Erik took the lead here too. We ordered a big photo of Ryan along with memorial cards, and set up a memory spot on the front steps of the house, a place where Ryan would sit and film cool cars. We set up his favourite things that showed who Ryan was. Bike, scooter, skateboard, keepsakes. We put up a huge Happy birthday banner. We ordered vigil candles to hand out. We hired a bag piper as my husbands family are Scottish and this is very close to him. And we organized suped up cars to come by for a drive by rev and salute to Ryan. But we are in a pandemic so how do you execute all of this? It was thankfully a mild day. We didn’t tell a lot of people what we were doing but we figured if it was outside for 2 hours, with the help of friends marshalling foot traffic, distancing, masks, and such, we felt good about what was going to happen. And truth be told, I didn’t really fucking care. Selfish? maybe. This is my sons birthday and celebration of life. Asking us to ‘wait’ was not an option. We had about 150 people come out, we have vast expanse of sidewalk, 2 sides of major road, a side street and tons of boulevard space. No one came in our house, we even limited people coming onto our property. But nothing happened. If you were one of the people who came to this, then you know that this day was nothing but love, togetherness, support for us and we all know that Ryan would have been elated with all the attention. When the cars revved and drove by, my heart shook, the tears caught my throat, my emotions took over and I know my son was there watching down on it all. It was a perfect day. The send off we had wanted.


Back to Figgy the elf. Why him? Well, Ryan was a solid believer in all things Christmas. He was almost 12 and still firmly believed in Santa and Elf on the shelf. I tried to convince him that Figgy had died in the pandemic this year and wasn’t coming to our house. He quickly retorted that elves dont die and Santa keeps everything alive in the North pole. He wasn’t having it. Figgy had become quite the star at Christmas with elaborate evening shenanigans to wake up to each morning. I didn’t really mind, I loved that Ryan still had the spirit and why are we in a rush to grow up so fast? Figgy was family and meant a lot to Ryan, I couldn’t think of anything better to put with him as I know both of their spirits together were so appropriate.


And now we are on the countdown to Christmas Day. Can this year please just be over? If Ryan’s love for the elf is any example of his spirit then Christmas Day was just as special and his most favourite day of the year. My older son too. They would sleep together on Christmas Eve so they could wake at the crack of dawn, rip open their stockings in bed and then come to get us to open the whole lot under the tree. It was special for them both. The night that Ryan died, when it was finally quiet, I was avoiding going to bed.
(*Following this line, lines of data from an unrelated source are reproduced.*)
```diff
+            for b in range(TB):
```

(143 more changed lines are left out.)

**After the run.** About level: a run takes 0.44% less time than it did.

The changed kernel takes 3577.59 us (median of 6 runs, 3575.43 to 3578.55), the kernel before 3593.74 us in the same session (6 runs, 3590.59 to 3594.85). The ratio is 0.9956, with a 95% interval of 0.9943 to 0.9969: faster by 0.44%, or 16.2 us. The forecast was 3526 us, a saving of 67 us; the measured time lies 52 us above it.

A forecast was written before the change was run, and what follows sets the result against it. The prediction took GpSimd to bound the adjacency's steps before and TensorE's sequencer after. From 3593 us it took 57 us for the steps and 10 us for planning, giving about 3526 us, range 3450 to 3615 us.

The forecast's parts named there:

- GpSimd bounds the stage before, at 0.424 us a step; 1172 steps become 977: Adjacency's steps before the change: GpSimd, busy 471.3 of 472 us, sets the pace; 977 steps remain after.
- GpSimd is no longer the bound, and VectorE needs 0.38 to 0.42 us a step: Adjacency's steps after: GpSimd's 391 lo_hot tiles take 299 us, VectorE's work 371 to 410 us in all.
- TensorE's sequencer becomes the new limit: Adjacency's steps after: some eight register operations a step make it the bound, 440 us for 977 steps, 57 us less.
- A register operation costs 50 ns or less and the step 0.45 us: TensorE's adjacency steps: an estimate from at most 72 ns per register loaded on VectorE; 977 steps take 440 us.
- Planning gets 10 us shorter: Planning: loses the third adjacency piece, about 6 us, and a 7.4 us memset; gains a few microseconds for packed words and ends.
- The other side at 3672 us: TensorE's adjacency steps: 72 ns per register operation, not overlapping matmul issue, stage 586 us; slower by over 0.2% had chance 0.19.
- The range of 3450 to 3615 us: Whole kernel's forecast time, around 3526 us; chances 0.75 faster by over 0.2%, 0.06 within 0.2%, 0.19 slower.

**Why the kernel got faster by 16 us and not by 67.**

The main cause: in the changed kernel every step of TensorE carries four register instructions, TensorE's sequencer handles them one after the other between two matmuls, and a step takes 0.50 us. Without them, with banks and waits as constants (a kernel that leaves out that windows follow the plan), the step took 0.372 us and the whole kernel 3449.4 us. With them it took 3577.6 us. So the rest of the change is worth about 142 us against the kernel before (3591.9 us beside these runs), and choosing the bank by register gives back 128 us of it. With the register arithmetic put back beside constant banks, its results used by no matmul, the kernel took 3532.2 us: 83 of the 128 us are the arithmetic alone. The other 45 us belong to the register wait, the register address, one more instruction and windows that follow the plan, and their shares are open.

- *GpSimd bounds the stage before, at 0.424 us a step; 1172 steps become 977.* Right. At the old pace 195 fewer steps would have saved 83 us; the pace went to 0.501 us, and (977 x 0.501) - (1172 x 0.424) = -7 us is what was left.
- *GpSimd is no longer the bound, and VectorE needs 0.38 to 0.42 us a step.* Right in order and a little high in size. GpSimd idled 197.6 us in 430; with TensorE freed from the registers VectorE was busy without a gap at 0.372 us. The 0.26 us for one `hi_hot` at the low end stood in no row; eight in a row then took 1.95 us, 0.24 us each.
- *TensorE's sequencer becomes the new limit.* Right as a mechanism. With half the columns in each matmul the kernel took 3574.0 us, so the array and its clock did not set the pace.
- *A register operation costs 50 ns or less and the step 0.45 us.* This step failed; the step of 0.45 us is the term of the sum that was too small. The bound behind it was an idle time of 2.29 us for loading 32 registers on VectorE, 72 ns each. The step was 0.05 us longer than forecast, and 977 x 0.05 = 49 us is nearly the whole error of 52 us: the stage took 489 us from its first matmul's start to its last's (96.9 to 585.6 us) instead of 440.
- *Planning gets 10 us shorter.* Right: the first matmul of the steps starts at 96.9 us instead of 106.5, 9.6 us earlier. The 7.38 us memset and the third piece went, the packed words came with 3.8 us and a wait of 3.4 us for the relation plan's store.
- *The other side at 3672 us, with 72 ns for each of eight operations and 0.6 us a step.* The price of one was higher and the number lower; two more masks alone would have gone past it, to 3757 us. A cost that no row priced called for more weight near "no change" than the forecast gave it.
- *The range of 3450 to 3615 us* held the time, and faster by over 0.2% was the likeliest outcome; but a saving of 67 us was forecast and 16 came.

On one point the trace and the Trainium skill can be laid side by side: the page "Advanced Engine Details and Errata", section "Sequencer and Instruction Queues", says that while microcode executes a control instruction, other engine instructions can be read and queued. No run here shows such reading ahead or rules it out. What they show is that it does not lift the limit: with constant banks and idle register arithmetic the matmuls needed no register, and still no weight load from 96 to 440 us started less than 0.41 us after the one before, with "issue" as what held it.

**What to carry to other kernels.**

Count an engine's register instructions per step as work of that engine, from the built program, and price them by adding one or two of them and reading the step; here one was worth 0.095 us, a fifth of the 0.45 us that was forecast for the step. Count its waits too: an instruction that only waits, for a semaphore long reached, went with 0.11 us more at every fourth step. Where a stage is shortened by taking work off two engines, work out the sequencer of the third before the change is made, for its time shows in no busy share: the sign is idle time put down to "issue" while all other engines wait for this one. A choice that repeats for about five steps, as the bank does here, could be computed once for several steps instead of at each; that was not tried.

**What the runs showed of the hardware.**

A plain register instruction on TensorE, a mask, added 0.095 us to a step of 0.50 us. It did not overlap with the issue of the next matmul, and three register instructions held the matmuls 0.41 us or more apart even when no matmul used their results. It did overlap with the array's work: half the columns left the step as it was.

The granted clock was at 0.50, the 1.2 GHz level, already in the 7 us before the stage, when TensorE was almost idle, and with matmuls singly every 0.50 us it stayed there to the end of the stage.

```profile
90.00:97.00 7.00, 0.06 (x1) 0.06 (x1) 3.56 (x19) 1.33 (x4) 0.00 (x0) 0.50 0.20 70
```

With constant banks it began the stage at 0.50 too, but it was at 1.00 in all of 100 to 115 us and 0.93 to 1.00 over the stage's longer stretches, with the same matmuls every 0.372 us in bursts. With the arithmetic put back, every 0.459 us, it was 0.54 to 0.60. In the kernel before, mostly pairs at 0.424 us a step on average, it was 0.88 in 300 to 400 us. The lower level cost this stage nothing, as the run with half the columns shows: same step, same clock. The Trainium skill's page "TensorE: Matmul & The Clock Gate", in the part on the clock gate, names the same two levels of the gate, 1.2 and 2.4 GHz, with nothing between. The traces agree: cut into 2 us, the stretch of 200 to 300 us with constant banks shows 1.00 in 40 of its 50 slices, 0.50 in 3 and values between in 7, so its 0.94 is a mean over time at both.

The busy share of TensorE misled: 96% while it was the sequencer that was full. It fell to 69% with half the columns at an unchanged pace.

I sat in Ryan’s room on his bed. My older son came in and sat with me for awhile. His quiet voice asked me “What are we going to do about Ryan’s birthday? What about Christmas?” Knowing how special these days are for them both, I know it now brings a feeling of sadness. I couldn't really answer him. I had declared later that we were not putting up any decorations, not exchanging gifts, not this year. But we have another child. Normalcy is important. I asked Erik what he wanted to do and he said “what Ryan would want” so the tree is up as are the outside lights. My Mum put all of her decorations up, I think it makes us feel a sense of joy. Happiness for Ryan. The sadness is that he will not be here. Him and Figgy are watching the Northern lights and helping Santa to get ready for the big day. So many rituals in the last 5 weeks. The hardest time of year for many is looming upon us. We are now included in that group of souls who will find this to be a 'difficult time of year'. I am choosing to look at it Ryan's favourite day.